Мы ожидали, что Марий войдёт в город в то же самое время, и осуществили некоторые приготовления, чтобы как подобает встретить его. Однако старик решил войти в Рим по-своему. Он отправил в сенат послание, в котором после довольно длинного описания своих прошлых достижений заявлял, что в данный момент находится в изгнании и за его голову назначена цена. Далее он говорил, что, уважая конституцию Рима и свободу римского народа, он не может вернуться в свой дом и к своей семье до тех пор, пока римский народ не выразит свою волю и не предложит ему вернуться. Подобное уважение к закону потрясло, как и ожидал Марий, многих людей, и сенат тут же подготовил всё необходимое для того, чтобы провести голосование. Тем временем передовые отряды Мария вошли в Рим, явились прямо на форум и хладнокровно убили консула Октавия. После его смерти в кармане его одежды были обнаружены расчёты гадателей, в которых ему гарантировалась счастливая и удачная жизнь в течение многих лет.
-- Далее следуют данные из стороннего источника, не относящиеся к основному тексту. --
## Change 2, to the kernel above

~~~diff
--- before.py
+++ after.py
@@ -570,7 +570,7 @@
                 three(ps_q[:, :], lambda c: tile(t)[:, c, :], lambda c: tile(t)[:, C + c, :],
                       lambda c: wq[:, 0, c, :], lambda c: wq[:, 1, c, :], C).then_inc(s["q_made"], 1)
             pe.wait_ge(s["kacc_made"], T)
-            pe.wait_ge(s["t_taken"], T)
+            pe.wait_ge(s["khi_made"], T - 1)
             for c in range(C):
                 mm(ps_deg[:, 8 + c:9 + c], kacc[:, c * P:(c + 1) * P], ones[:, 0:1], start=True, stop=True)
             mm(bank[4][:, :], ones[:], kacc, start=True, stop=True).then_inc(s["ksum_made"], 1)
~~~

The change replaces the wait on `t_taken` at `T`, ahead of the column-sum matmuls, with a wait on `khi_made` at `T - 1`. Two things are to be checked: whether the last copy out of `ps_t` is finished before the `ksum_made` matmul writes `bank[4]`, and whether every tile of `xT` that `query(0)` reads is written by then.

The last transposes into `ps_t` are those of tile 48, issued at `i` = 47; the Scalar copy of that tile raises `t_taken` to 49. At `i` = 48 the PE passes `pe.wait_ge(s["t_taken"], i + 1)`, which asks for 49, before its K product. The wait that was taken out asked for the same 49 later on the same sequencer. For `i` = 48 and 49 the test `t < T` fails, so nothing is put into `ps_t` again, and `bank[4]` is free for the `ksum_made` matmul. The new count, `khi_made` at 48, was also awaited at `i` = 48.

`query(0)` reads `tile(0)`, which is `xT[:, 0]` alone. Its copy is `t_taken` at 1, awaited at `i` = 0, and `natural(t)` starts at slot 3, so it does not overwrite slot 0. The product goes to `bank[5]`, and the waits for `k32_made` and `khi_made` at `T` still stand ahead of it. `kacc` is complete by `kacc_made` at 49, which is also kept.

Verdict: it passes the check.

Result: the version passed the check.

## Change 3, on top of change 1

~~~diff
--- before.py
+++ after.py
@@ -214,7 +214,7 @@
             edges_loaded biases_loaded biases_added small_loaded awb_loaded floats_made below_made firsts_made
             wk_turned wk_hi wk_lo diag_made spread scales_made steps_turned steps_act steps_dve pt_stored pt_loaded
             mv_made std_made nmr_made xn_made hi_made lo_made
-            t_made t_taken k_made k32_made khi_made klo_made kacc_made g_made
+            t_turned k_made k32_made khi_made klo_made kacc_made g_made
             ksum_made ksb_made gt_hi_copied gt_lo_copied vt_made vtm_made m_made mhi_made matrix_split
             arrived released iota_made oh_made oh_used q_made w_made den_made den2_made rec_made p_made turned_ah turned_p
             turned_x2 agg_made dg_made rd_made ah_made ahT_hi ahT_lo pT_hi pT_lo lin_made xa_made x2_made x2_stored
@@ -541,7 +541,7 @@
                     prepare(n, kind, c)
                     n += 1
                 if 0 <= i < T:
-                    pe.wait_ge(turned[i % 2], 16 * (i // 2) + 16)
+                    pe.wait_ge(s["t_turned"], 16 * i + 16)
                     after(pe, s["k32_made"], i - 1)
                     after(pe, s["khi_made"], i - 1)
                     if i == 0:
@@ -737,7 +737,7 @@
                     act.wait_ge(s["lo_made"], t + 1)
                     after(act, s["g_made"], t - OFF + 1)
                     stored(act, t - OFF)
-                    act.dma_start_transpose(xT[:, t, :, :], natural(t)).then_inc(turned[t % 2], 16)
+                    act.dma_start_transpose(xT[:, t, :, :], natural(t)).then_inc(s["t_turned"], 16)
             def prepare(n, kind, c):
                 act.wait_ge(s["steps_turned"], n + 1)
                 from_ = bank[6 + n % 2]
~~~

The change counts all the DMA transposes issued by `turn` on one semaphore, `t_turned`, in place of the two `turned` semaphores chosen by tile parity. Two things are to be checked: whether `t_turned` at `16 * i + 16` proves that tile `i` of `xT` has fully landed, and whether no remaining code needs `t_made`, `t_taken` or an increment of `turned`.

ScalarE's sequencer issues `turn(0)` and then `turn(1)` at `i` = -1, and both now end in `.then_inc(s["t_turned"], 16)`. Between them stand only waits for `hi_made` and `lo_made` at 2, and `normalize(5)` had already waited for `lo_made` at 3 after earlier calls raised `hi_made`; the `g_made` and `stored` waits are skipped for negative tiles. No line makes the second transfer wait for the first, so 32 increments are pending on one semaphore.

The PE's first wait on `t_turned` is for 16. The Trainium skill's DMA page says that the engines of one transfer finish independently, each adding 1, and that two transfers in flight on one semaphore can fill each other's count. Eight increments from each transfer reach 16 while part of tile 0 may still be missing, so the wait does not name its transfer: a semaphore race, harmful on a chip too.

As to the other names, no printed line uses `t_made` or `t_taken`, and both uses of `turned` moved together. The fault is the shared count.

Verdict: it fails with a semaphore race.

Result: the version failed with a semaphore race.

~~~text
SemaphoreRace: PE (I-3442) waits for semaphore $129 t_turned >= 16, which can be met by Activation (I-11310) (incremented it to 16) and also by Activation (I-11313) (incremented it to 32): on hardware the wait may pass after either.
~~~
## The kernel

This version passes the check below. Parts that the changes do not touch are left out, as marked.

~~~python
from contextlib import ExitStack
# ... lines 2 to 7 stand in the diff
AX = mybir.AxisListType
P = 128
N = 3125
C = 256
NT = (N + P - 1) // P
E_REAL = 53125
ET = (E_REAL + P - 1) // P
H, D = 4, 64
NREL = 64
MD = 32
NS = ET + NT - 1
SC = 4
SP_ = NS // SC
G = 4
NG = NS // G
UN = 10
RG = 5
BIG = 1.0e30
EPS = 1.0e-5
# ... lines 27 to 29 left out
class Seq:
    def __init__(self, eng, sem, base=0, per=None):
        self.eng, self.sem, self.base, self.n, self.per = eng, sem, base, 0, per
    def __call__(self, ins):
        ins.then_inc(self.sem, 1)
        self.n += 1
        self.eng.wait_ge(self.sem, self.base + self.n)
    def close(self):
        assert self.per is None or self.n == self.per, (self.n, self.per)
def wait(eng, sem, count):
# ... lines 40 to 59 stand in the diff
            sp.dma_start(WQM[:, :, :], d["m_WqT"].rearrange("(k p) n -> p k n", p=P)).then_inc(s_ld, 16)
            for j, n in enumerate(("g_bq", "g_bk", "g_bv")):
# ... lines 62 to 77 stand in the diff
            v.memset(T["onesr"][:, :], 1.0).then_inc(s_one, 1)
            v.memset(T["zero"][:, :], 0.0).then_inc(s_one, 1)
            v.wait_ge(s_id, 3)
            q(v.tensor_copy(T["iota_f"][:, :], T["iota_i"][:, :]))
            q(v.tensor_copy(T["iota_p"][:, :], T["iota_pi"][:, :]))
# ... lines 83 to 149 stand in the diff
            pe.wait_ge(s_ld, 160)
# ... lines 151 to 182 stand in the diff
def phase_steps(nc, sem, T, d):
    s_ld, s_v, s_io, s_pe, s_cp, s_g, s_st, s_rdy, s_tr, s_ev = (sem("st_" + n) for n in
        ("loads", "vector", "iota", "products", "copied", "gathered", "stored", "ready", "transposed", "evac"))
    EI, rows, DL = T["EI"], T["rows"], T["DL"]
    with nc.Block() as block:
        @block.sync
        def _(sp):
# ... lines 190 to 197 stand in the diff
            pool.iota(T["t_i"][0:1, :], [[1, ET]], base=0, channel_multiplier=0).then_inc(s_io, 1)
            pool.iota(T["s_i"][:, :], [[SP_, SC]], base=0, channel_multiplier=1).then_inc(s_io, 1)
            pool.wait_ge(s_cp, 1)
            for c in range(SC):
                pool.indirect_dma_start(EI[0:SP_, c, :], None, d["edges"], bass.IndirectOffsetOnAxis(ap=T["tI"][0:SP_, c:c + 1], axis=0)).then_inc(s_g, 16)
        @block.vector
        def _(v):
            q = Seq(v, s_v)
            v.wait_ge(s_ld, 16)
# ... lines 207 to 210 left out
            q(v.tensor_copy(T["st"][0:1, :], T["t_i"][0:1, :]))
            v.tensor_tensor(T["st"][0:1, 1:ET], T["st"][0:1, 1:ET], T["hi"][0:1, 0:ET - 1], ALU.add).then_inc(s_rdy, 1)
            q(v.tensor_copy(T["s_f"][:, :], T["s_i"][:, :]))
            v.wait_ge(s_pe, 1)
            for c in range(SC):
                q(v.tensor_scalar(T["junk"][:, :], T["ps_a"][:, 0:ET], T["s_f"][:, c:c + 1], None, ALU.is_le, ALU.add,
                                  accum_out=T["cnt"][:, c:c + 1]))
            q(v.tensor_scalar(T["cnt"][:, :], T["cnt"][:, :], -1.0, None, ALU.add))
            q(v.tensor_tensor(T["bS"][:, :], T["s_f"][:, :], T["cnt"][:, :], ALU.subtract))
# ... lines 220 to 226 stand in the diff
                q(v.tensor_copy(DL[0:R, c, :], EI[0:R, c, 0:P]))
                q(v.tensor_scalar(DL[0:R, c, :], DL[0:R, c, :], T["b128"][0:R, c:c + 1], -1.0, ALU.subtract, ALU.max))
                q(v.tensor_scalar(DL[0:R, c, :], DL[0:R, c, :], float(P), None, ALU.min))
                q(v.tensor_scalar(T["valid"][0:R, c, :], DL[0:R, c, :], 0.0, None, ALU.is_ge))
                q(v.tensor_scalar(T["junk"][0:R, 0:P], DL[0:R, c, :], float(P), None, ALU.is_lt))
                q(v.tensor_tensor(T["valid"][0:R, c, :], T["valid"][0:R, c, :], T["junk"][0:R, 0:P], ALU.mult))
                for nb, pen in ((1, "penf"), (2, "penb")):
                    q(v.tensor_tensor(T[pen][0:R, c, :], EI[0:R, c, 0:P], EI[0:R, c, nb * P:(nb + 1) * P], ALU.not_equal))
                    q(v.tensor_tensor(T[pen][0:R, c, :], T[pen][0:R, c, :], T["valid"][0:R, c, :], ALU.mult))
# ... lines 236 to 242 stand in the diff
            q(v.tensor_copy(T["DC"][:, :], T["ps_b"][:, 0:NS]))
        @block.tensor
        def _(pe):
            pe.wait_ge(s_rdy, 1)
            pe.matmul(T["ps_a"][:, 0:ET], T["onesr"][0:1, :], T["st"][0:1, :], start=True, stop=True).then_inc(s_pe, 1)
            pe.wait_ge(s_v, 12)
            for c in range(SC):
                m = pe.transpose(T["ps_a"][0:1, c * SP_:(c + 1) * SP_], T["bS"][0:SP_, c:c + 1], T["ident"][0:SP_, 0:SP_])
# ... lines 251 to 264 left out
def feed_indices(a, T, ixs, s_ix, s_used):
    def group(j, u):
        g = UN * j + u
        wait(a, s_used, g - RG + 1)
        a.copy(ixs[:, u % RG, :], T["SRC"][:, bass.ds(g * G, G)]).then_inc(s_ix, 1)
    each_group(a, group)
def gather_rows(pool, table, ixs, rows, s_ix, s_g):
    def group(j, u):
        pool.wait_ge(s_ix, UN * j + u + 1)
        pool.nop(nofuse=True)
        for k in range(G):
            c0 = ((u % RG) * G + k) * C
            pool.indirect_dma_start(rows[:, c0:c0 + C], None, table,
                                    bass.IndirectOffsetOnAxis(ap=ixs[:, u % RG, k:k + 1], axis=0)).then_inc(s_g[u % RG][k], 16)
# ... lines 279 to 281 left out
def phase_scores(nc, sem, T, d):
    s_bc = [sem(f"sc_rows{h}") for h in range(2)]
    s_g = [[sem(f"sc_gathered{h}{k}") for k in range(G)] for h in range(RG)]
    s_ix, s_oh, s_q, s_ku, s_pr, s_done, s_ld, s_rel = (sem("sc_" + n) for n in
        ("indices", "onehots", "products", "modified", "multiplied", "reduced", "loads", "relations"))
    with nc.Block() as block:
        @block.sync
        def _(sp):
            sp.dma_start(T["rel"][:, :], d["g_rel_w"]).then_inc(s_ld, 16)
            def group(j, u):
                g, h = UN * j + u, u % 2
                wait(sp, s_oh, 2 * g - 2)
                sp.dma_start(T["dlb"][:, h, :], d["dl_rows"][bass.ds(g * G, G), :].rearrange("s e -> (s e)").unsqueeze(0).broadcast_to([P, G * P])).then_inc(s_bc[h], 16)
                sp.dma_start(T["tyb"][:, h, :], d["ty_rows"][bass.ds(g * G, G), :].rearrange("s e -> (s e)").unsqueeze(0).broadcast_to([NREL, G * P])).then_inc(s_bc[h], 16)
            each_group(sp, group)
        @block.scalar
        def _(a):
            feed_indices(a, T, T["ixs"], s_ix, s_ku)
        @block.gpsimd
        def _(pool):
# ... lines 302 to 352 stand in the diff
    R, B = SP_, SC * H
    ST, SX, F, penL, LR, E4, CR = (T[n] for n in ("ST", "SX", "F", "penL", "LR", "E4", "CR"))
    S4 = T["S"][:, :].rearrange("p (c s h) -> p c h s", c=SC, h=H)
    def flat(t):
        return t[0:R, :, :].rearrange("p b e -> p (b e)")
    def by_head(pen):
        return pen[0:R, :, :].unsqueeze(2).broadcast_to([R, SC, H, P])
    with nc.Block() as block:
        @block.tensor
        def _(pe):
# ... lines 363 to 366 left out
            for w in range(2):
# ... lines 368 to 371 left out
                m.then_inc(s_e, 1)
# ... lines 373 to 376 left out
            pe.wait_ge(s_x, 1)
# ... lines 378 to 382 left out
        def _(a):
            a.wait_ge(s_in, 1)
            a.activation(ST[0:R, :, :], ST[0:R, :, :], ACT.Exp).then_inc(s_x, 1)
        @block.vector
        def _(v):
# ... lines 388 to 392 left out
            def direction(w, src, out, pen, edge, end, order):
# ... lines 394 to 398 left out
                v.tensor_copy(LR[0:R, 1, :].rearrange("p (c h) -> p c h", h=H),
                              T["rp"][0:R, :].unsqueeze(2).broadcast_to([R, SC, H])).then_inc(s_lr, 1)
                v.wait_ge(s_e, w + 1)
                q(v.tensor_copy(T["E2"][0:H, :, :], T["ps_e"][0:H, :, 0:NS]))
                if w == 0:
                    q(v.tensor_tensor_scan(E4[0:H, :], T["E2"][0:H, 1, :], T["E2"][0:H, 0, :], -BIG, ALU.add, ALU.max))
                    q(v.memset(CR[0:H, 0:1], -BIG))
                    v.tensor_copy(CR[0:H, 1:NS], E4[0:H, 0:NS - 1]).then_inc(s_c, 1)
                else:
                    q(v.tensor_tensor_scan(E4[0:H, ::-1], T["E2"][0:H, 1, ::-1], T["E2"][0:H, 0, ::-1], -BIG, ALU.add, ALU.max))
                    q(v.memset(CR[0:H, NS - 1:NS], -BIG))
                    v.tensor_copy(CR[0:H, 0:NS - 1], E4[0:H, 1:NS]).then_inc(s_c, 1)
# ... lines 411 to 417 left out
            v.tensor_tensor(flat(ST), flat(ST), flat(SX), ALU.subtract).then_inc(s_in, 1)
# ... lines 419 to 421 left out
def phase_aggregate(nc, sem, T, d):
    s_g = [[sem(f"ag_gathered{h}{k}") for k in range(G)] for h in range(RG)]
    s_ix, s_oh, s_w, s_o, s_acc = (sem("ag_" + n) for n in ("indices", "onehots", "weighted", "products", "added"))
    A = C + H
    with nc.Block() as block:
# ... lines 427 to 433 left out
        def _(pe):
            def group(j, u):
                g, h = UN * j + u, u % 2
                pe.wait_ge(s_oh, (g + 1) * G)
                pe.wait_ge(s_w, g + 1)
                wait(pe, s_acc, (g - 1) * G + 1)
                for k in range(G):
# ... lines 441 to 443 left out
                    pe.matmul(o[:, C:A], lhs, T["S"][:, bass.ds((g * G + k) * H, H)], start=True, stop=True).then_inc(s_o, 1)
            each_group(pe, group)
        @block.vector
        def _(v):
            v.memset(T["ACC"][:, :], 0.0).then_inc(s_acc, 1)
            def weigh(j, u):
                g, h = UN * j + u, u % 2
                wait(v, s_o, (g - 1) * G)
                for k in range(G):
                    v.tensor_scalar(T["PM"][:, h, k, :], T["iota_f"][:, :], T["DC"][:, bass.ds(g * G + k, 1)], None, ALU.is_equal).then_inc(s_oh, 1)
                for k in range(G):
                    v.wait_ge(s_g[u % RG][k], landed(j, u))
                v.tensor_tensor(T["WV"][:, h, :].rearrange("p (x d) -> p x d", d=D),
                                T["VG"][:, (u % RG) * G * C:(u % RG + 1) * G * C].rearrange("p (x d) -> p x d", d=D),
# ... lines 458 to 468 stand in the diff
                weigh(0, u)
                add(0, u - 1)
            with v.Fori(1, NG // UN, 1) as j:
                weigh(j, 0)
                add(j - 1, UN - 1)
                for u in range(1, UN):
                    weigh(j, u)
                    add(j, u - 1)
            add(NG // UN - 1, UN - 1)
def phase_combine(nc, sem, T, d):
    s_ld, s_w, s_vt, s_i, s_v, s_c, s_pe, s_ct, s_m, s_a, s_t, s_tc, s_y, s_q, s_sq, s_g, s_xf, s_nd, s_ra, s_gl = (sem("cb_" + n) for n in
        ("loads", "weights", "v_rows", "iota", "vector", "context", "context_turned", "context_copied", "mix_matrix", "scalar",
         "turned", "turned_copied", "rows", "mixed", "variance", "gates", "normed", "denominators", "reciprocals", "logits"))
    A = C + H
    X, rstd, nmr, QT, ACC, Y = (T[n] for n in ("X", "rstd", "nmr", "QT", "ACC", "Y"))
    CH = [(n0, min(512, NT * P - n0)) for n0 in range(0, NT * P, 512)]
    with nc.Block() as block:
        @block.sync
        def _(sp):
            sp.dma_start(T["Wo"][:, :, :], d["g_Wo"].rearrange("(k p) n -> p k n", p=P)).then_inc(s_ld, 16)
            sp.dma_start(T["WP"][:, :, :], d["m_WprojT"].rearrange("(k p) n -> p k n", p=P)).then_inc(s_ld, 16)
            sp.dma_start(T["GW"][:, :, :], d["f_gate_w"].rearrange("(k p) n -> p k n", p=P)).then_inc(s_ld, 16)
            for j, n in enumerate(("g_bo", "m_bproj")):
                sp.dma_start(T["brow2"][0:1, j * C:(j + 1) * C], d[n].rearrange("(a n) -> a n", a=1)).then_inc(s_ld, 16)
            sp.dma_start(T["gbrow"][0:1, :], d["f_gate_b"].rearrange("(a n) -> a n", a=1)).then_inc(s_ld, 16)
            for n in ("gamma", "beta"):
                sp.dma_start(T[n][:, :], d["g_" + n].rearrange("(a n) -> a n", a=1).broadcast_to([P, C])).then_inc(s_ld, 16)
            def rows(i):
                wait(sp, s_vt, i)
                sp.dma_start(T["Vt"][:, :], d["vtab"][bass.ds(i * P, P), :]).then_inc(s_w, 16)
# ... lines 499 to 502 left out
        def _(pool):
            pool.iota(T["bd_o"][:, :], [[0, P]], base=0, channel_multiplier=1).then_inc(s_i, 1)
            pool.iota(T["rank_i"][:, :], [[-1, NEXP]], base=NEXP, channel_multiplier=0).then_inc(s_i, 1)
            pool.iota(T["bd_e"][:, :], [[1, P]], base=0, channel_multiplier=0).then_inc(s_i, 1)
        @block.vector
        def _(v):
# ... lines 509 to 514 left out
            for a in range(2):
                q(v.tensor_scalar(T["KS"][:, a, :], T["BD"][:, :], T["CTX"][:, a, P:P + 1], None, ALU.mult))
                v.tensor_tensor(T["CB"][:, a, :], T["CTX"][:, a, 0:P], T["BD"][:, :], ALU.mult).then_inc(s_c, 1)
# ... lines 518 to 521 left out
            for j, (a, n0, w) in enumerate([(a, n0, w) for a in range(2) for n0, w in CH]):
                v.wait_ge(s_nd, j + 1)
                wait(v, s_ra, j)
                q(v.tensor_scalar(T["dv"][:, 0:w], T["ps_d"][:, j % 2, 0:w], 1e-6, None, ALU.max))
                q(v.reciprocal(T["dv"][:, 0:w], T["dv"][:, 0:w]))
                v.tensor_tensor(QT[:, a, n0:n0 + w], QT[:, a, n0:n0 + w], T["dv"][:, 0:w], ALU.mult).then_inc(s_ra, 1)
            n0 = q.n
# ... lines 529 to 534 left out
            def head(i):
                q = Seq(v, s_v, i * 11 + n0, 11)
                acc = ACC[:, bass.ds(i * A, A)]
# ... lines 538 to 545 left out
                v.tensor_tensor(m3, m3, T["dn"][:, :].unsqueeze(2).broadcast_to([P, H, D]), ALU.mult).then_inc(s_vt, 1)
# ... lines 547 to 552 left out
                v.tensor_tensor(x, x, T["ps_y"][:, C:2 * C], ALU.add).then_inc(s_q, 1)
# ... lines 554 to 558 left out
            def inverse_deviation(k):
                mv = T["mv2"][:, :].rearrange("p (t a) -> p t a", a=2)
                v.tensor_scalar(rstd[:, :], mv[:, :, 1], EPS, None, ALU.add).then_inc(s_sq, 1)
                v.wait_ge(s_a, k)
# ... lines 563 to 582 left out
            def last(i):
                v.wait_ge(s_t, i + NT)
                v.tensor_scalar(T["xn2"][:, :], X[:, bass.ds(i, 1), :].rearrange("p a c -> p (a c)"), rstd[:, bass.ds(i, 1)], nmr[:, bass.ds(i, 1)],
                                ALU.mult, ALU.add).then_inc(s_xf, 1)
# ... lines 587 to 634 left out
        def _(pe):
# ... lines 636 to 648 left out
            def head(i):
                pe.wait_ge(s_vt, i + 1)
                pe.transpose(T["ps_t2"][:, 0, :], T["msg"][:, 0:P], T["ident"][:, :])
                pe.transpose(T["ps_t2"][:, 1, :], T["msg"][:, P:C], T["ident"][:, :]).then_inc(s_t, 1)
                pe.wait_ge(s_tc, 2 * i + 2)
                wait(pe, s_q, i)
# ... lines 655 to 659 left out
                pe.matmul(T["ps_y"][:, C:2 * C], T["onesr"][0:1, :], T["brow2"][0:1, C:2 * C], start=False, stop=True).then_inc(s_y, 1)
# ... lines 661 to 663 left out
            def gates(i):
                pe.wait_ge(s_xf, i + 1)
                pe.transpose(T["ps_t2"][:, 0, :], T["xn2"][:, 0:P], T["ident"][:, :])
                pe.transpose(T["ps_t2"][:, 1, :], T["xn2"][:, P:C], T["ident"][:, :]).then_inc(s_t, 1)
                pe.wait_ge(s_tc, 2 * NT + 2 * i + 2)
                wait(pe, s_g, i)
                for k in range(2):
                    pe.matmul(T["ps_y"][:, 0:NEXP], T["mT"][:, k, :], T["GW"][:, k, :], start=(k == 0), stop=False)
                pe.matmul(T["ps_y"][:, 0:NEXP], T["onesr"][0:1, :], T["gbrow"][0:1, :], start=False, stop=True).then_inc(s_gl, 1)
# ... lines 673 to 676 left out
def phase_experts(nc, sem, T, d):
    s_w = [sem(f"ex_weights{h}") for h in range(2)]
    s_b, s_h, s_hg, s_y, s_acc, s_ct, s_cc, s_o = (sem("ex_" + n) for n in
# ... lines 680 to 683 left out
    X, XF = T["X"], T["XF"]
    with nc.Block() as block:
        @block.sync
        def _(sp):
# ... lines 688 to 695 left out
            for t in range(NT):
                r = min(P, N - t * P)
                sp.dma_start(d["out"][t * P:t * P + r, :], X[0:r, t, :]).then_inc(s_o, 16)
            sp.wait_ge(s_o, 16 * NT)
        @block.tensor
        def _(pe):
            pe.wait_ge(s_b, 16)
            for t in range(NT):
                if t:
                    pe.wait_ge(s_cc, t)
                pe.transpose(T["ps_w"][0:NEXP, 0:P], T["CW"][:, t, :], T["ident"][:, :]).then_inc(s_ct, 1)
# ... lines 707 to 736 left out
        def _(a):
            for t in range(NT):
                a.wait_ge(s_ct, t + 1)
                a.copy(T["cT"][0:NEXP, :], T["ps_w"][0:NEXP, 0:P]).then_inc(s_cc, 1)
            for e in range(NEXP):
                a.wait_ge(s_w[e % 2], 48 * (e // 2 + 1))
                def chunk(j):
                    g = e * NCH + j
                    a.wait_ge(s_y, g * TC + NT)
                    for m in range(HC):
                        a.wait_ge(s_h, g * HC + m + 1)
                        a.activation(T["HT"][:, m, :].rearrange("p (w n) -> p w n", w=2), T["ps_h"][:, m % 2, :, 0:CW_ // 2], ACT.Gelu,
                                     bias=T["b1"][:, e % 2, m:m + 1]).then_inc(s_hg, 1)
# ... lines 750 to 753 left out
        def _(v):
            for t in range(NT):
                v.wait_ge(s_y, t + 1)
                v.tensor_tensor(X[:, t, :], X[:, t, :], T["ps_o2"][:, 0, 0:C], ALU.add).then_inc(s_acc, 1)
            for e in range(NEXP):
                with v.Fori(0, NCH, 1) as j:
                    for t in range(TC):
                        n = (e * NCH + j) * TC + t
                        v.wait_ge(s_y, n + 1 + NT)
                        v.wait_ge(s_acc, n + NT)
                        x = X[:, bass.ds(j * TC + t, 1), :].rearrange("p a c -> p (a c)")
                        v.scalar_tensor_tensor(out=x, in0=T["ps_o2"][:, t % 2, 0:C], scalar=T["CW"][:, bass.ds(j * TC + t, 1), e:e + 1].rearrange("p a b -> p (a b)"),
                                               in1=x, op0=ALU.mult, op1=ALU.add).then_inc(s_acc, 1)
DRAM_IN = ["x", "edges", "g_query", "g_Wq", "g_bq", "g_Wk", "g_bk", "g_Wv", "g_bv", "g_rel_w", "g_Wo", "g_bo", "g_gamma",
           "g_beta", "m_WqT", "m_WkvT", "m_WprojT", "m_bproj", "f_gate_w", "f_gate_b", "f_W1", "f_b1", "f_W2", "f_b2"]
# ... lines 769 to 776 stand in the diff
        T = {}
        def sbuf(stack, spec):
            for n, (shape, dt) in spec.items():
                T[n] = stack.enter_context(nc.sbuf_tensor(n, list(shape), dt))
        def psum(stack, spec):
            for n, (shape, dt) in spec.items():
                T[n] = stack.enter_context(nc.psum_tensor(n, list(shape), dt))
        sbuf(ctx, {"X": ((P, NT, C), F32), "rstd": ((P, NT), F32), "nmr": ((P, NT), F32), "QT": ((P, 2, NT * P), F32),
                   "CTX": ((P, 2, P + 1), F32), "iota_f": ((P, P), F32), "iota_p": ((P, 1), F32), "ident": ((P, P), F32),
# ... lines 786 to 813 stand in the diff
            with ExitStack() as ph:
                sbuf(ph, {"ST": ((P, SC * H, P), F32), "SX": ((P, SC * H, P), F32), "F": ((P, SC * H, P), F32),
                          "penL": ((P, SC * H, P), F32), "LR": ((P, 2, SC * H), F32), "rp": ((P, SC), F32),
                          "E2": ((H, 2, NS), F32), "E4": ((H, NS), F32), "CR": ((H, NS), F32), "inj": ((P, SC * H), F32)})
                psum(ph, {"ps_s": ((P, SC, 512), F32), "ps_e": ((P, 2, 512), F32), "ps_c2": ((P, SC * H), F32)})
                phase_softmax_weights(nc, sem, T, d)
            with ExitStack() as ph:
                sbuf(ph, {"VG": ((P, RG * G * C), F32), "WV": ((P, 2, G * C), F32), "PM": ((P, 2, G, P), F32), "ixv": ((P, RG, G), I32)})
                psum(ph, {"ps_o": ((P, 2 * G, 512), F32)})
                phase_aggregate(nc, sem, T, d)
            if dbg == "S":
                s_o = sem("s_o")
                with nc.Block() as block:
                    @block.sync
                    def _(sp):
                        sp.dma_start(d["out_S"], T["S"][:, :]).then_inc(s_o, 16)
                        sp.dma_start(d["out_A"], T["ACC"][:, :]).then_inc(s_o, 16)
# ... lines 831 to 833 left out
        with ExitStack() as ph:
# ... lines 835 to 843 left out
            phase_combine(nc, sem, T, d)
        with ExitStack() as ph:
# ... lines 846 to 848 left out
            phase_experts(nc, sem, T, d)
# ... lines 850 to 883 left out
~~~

Это проявление жестокости потрясло многих, но для всех, исключая, пожалуй, одного Октавия, это событие не было таким уж неожиданным. Более того, в тот момент довольно трудно было с уверенностью сказать, кто же в действительности приказал совершить это убийство. На следующий день Марий и авангард его армии вошли в Рим. Его встречала огромная толпа народа, здесь же были его родственники и друзья, страстно желающие поздравить его со счастливым возвращением. Что касается меня, то я был сильно взволнован приближающимся событием. Я надел свой лучший наряд и с восторгом думал о том, с каким почтением будут приветствовать моего дядю, возвращающегося в город, который он когда-то спас. Я зачарованно разглядывал лица воинов его армии, а на самого полководца смотрел с некоторым удивлением, потому что с трудом мог поверить, что он действительно вернулся. Несмотря на свой возраст, Марий оставался всё таким же крепким стариком, как и раньше, перенесённые трудности и лишения не сломили его. Я заметил, что его мало интересовали приветственные речи, произносимые в его честь. Всё это время свирепым взглядом он обводил толпу и, как вскоре выяснилось, искал в ней вовсе не своих друзей, а врагов. У него уже давно был отработан простейший план. Он собирался уничтожить любого человека, который когда-либо, по его мнению, оскорбил его. У Мария был отличный инструмент для осуществления своих планов, потому что его армия, состоящая в основном из освобождённых рабов и бывших гладиаторов, была так же жестока, как и её главнокомандующий, солдаты подчинялись любому приказу своего кумира и исполняли любое его поручение.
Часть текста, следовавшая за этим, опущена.